Tab. 2. Maternal inter-pregnancy weight change and risks of low Apgar score (0–6) at 5 min, neonatal seizures, and meconium aspiration: live singleton second term infants of women in Sweden 1992–2012.
Maternal inter-pregnancy weight change and risks of low Apgar score (0–6) at 5 min, neonatal seizures, and meconium aspiration: live singleton second term infants of women in Sweden 1992–2012.
Women whose first infant had a low Apgar score (0–6) at 5 min (n = 5,852), neonatal seizures (n = 1,325), or meconium aspiration (n = 1,380) are excluded from respective analyses.

We investigated whether the effect of weight change on asphyxia-related outcomes differed between offspring of mothers who were underweight/normal weight and overweight/obese in the first pregnancy (BMI <25 and ≥25 kg/m2, respectively) (Table 3). In underweight/normal weight mothers in the first pregnancy, the risk of low Apgar score increased with weight gain, while the corresponding association was less evident in infants of mothers who were overweight/obese in the first pregnancy. However, the test for an interaction between maternal BMI and low Apgar was not significant (p = 0.12).
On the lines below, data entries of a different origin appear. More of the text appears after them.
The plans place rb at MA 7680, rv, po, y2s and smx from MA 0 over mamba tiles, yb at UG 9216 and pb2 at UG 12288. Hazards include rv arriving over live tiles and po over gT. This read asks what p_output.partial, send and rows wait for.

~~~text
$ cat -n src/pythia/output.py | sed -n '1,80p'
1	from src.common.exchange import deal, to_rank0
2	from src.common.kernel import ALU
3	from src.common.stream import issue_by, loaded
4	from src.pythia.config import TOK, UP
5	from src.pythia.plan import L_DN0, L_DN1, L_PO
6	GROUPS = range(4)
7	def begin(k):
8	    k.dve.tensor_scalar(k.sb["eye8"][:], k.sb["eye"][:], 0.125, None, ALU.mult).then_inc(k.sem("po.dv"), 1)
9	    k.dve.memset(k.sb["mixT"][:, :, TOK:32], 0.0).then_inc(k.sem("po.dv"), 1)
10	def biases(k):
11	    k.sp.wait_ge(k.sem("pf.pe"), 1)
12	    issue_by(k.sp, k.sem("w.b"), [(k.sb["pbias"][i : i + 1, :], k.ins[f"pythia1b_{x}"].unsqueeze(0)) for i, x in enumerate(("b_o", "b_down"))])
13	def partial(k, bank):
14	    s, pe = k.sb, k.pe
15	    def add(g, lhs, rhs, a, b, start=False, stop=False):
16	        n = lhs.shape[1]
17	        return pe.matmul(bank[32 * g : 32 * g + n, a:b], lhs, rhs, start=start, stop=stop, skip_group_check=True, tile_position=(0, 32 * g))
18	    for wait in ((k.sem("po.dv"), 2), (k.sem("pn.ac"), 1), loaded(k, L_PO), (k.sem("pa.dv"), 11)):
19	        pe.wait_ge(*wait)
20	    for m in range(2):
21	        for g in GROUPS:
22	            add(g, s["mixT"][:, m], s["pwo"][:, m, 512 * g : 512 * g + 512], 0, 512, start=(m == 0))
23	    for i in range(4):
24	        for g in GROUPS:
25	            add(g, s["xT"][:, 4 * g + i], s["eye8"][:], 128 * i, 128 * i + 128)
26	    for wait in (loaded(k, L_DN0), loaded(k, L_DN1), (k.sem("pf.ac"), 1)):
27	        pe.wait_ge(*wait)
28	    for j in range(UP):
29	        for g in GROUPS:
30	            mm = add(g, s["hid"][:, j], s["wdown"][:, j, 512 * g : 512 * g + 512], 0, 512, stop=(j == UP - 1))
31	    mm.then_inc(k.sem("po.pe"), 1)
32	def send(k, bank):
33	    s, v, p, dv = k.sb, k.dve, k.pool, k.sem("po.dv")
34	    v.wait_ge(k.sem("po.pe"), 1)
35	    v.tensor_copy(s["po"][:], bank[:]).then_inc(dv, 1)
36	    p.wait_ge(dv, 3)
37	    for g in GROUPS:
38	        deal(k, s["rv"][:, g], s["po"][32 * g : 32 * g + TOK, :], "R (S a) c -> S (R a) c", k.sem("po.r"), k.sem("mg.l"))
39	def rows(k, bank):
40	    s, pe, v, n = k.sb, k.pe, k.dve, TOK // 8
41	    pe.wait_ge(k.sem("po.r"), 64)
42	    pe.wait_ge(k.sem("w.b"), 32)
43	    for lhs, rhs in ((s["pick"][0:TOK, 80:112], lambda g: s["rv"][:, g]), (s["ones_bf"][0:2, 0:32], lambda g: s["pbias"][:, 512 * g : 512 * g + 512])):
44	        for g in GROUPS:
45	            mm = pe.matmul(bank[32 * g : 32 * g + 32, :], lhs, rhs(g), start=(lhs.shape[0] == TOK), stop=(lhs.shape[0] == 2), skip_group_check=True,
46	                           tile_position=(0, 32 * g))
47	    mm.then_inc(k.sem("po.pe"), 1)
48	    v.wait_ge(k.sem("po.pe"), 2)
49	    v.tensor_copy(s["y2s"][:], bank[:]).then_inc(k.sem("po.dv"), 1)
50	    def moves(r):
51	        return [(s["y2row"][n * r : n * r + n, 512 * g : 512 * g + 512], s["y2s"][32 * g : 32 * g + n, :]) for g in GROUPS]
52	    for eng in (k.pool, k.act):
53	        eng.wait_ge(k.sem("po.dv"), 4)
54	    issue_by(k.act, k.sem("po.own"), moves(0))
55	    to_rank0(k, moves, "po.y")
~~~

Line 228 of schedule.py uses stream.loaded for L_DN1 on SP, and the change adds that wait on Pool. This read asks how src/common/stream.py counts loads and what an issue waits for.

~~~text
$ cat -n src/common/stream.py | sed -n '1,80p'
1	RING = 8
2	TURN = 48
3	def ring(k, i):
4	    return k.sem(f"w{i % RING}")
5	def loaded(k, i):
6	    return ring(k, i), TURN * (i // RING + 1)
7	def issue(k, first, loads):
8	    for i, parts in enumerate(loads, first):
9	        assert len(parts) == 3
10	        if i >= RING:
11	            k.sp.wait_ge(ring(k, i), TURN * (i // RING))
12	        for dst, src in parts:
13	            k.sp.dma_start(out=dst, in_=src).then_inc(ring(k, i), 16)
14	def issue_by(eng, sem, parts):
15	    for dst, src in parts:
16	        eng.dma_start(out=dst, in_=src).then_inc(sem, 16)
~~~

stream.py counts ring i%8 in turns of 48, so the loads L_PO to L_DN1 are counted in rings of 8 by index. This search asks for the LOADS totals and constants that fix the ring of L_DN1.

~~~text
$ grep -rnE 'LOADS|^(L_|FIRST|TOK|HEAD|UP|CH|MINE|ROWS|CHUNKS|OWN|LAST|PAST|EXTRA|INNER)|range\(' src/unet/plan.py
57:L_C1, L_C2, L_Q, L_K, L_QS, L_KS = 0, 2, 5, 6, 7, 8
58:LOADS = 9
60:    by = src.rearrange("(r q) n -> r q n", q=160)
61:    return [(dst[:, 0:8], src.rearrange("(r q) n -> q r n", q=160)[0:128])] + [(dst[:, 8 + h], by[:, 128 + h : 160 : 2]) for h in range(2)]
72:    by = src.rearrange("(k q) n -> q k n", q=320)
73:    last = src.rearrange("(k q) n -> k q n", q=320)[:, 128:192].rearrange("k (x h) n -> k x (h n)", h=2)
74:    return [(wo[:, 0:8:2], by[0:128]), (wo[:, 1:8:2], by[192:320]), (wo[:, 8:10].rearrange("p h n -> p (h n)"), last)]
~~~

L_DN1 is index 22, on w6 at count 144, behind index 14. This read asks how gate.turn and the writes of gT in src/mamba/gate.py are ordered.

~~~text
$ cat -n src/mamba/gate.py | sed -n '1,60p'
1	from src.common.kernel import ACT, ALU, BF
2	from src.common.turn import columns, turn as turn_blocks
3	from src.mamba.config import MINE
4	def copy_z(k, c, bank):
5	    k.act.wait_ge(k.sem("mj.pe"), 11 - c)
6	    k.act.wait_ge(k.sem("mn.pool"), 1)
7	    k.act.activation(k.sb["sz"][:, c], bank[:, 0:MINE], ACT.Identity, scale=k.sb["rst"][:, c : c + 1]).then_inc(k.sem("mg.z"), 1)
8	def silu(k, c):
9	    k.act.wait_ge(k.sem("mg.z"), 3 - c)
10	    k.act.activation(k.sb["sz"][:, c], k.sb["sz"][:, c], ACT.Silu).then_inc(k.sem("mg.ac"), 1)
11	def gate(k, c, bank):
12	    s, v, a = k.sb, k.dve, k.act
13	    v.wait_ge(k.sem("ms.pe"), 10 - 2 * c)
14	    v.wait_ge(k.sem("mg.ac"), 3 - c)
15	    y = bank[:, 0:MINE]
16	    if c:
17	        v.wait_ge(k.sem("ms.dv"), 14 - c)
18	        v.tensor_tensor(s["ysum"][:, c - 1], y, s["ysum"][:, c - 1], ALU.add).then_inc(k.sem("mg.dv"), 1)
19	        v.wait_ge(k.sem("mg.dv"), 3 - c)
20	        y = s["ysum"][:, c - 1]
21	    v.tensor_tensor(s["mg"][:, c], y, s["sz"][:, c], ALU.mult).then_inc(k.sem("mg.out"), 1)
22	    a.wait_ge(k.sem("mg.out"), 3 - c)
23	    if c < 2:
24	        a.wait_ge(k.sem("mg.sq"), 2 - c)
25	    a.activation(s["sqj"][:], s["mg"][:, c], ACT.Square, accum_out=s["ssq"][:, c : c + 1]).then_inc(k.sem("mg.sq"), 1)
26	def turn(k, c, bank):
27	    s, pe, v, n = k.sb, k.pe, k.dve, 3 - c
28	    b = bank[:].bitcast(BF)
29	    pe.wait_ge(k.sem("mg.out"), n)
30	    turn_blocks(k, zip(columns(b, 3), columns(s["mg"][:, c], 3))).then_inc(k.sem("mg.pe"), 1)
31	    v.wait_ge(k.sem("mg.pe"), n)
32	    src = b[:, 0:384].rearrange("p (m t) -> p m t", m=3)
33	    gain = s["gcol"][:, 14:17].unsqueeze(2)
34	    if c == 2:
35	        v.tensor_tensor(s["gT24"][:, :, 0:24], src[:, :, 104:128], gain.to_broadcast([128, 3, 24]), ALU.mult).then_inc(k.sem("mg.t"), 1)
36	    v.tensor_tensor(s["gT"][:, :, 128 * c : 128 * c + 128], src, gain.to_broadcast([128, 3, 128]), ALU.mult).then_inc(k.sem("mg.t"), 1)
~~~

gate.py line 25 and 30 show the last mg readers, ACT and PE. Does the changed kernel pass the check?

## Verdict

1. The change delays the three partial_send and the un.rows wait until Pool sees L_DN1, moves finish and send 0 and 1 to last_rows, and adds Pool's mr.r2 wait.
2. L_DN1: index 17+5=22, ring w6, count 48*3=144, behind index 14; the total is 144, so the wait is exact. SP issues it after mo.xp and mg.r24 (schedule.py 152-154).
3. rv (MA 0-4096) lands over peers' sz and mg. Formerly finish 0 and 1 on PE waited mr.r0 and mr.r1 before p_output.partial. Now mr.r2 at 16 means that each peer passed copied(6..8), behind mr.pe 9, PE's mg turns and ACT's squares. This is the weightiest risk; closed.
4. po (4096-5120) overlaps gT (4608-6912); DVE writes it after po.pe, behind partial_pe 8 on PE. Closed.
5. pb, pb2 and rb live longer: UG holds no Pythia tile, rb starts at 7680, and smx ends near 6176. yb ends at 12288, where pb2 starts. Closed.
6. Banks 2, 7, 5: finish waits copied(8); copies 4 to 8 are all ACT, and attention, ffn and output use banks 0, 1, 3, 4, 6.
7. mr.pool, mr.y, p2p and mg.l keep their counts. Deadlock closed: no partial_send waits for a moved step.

Tab. 3. Maternal inter-pregnancy weight change and risk of low Apgar score (0–6) at 5 min, neonatal seizures, and meconium aspiration, stratified by maternal BMI in first pregnancy: live singleton second term infants of women in Sweden 1992–2012.
Maternal inter-pregnancy weight change and risk of low Apgar score (0–6) at 5 min, neonatal seizures, and meconium aspiration, stratified by maternal BMI in first pregnancy: live singleton second term infants of women in Sweden 1992–2012.
ORs were adjusted for BMI in first pregnancy, smoking in second pregnancy, maternal age at second birth, inter-pregnancy interval, mother’s education, mother’s country of birth, and year of second birth. Among mothers with BMI < 25 kg/m2, the adjusted analyses of low Apgar score include 300,002 second births with complete information on covariates; 1,334 infants had a low Apgar score. Among mothers with BMI ≥ 25 kg/m2, the corresponding numbers are 112,936 second births and 794 infants with low Apgar score. Among mothers with BMI < 25 kg/m2, the adjusted analyses of neonatal seizures include 305,670 second births with complete covariate information; 322 infant had neonatal seizures. Among mothers with BMI ≥ 25 kg/m2, the corresponding numbers are 115,580 second births and 196 infants with neonatal seizures. Among mothers with BMI < 25 kg/m2, the adjusted analyses of meconium aspiration include 305,653 second births with complete covariate information; 181 infants had meconium aspiration. Among mothers with BMI ≥ 25 kg/m2, the corresponding numbers are 115,553 second births and 99 infants with meconium aspiration.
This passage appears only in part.